Written by Steven Siceloff
NASA’s Kennedy Space Center

NASA - National Aeronautics and Space AdministrationFlorida – A burst of smoke and column of flame trailed a United Launch Alliance Atlas V rocket Sunday afternoon as it powered a cargo-laden Orbital ATK Cygnus spacecraft onto an orbital path to rendezvous with the International Space Station in three days.

The mission will deliver experiments, equipment and supplies to the orbiting laboratory and its six-person crew of astronauts and cosmonauts. The enhanced Cygnus is carrying more than 7,000 pounds of materials that will directly support dozens of research investigations taking place in the unique environment of the station along with equipment for spacewalks and air tanks for the station’s atmosphere.

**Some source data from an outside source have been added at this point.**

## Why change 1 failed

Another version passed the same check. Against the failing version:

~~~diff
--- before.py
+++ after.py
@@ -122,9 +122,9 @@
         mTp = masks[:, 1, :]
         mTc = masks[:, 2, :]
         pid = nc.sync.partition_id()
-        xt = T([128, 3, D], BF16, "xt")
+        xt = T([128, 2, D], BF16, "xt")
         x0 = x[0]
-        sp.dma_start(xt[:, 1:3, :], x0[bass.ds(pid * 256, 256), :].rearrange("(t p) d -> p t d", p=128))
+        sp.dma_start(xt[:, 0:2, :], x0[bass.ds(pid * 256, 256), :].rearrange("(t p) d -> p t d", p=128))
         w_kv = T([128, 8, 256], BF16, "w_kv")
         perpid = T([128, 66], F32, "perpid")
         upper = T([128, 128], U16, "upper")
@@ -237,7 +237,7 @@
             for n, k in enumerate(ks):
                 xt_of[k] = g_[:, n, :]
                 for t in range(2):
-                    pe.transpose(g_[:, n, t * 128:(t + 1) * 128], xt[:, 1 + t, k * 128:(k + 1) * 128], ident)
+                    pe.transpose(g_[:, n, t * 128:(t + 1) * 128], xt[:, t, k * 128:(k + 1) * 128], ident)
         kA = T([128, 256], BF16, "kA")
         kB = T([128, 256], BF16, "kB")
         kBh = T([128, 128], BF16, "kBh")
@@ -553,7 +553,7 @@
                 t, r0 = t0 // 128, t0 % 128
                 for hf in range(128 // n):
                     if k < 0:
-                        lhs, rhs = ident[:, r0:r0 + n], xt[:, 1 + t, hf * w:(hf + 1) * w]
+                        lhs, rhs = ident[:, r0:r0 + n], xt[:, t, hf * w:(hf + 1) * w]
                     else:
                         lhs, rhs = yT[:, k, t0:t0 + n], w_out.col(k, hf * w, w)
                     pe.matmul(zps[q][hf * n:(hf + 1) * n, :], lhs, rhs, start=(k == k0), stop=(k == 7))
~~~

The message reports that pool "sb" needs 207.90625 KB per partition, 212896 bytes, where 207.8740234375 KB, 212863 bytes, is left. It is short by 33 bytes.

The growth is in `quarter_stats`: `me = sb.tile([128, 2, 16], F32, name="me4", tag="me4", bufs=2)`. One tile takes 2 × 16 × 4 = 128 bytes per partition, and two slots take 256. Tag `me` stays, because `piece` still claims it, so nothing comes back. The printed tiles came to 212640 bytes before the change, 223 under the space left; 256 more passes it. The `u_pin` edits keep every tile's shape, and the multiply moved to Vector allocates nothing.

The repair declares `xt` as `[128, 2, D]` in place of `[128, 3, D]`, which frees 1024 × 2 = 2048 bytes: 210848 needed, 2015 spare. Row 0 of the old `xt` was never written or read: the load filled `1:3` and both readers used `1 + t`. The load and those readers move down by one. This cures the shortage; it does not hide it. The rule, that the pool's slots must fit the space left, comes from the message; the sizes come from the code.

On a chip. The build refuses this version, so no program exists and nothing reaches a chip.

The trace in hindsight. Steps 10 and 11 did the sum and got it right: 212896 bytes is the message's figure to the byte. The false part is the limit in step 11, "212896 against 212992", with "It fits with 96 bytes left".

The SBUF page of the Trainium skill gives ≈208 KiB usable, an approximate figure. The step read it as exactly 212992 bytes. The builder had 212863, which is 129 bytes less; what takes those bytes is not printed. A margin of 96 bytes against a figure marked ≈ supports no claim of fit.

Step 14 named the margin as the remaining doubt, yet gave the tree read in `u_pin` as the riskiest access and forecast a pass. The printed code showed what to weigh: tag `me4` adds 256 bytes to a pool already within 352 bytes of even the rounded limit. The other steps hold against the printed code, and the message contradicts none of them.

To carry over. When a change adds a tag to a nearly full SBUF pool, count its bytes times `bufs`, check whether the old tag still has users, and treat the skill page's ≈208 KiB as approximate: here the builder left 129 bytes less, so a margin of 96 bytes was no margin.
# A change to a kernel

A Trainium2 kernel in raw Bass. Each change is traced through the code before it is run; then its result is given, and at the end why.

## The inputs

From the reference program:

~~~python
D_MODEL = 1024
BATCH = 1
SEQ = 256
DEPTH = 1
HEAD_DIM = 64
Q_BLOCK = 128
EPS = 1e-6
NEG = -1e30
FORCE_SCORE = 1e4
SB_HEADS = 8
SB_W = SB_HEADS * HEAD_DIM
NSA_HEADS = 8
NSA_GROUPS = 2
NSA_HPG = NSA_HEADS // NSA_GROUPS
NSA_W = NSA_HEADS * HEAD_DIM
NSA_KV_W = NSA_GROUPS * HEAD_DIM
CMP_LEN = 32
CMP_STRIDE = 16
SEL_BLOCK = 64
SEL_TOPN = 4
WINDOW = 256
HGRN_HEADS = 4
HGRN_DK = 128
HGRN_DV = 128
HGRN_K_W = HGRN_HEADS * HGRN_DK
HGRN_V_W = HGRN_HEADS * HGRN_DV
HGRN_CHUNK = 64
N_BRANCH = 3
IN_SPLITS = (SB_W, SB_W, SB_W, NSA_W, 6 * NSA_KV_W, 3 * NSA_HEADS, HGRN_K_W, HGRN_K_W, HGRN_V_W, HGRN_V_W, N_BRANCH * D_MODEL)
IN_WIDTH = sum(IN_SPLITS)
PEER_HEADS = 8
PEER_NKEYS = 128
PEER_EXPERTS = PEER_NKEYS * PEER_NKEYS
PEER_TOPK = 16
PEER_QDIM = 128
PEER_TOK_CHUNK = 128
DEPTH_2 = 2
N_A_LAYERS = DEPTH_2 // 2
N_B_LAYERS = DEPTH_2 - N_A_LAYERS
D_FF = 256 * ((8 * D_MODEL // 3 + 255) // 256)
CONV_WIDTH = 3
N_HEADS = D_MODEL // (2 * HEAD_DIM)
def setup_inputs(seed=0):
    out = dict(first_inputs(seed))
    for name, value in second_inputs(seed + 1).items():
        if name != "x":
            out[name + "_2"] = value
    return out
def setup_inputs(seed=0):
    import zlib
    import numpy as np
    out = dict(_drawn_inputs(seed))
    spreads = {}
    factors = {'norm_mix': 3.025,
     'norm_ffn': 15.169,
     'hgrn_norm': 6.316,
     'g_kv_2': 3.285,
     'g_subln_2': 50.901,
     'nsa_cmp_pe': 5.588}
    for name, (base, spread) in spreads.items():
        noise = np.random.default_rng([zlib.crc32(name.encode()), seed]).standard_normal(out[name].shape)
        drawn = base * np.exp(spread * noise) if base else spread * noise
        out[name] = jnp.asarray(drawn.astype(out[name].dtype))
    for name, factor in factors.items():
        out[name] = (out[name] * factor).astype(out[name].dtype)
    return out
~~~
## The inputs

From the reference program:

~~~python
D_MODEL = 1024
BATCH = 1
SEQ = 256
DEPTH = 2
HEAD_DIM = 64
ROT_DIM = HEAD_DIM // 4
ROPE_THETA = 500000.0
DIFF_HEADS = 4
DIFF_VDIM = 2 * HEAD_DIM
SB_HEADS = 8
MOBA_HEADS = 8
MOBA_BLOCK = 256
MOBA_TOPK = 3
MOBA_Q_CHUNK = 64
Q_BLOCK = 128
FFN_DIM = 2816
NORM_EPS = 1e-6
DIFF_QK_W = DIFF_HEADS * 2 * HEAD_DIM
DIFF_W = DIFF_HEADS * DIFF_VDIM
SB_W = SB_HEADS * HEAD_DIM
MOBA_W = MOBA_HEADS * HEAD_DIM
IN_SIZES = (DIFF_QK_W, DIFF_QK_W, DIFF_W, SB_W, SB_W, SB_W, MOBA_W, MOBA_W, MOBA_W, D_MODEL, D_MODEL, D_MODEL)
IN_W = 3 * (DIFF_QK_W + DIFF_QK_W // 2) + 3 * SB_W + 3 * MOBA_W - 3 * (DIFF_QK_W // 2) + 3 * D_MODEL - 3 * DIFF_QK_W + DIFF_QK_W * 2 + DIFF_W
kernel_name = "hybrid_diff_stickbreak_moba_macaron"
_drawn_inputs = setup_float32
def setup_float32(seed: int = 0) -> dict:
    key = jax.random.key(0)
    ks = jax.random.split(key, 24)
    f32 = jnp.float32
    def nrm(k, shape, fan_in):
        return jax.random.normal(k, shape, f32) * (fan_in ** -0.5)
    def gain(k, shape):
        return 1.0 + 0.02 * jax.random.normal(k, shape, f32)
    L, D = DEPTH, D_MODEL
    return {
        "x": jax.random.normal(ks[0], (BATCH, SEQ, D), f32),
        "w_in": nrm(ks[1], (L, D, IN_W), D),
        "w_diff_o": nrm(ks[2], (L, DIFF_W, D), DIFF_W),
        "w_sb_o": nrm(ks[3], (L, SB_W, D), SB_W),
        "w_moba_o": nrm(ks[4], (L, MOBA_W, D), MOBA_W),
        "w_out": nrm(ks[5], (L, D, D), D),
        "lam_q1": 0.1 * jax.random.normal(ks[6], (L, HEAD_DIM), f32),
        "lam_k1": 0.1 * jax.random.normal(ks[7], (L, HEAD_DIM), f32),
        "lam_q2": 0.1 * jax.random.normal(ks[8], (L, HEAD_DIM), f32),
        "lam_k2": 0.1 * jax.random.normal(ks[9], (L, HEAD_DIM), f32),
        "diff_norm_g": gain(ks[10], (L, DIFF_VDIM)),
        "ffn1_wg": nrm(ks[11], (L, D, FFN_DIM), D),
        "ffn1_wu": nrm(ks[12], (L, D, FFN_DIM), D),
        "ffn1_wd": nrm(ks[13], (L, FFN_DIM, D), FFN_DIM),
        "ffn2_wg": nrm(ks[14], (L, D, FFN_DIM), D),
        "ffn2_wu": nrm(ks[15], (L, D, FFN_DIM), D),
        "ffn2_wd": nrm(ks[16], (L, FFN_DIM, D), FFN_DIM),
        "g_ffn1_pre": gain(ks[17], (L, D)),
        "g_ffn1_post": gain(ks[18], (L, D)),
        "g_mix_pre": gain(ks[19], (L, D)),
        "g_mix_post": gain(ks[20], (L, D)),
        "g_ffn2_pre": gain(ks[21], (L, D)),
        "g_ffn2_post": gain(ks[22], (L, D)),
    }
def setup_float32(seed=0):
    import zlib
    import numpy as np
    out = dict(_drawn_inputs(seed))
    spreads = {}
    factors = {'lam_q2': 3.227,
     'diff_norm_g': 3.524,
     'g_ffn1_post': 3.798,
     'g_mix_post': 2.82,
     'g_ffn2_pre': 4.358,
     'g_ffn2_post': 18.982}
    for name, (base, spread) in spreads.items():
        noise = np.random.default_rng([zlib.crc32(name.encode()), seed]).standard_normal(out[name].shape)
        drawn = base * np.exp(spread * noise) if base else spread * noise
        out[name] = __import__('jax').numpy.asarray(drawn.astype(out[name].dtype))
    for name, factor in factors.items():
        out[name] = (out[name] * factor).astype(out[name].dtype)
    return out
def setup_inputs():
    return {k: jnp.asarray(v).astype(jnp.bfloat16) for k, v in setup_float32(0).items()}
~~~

Orbital ATK's Cygnus cargo spacecraft launches aboard United Launch Alliance's Atlas V rocket on Sunday, Dec. 6, at 4:44:56 p.m. EST from Space Launch Complex 41 at Cape Canaveral Air Force Station in Florida. (NASA/Tony Gray & Tim Terry)

Orbital ATK’s Cygnus cargo spacecraft launches aboard United Launch Alliance’s Atlas V rocket on Sunday, Dec. 6, at 4:44:56 p.m. EST from Space Launch Complex 41 at Cape Canaveral Air Force Station in Florida. (NASA/Tony Gray & Tim Terry)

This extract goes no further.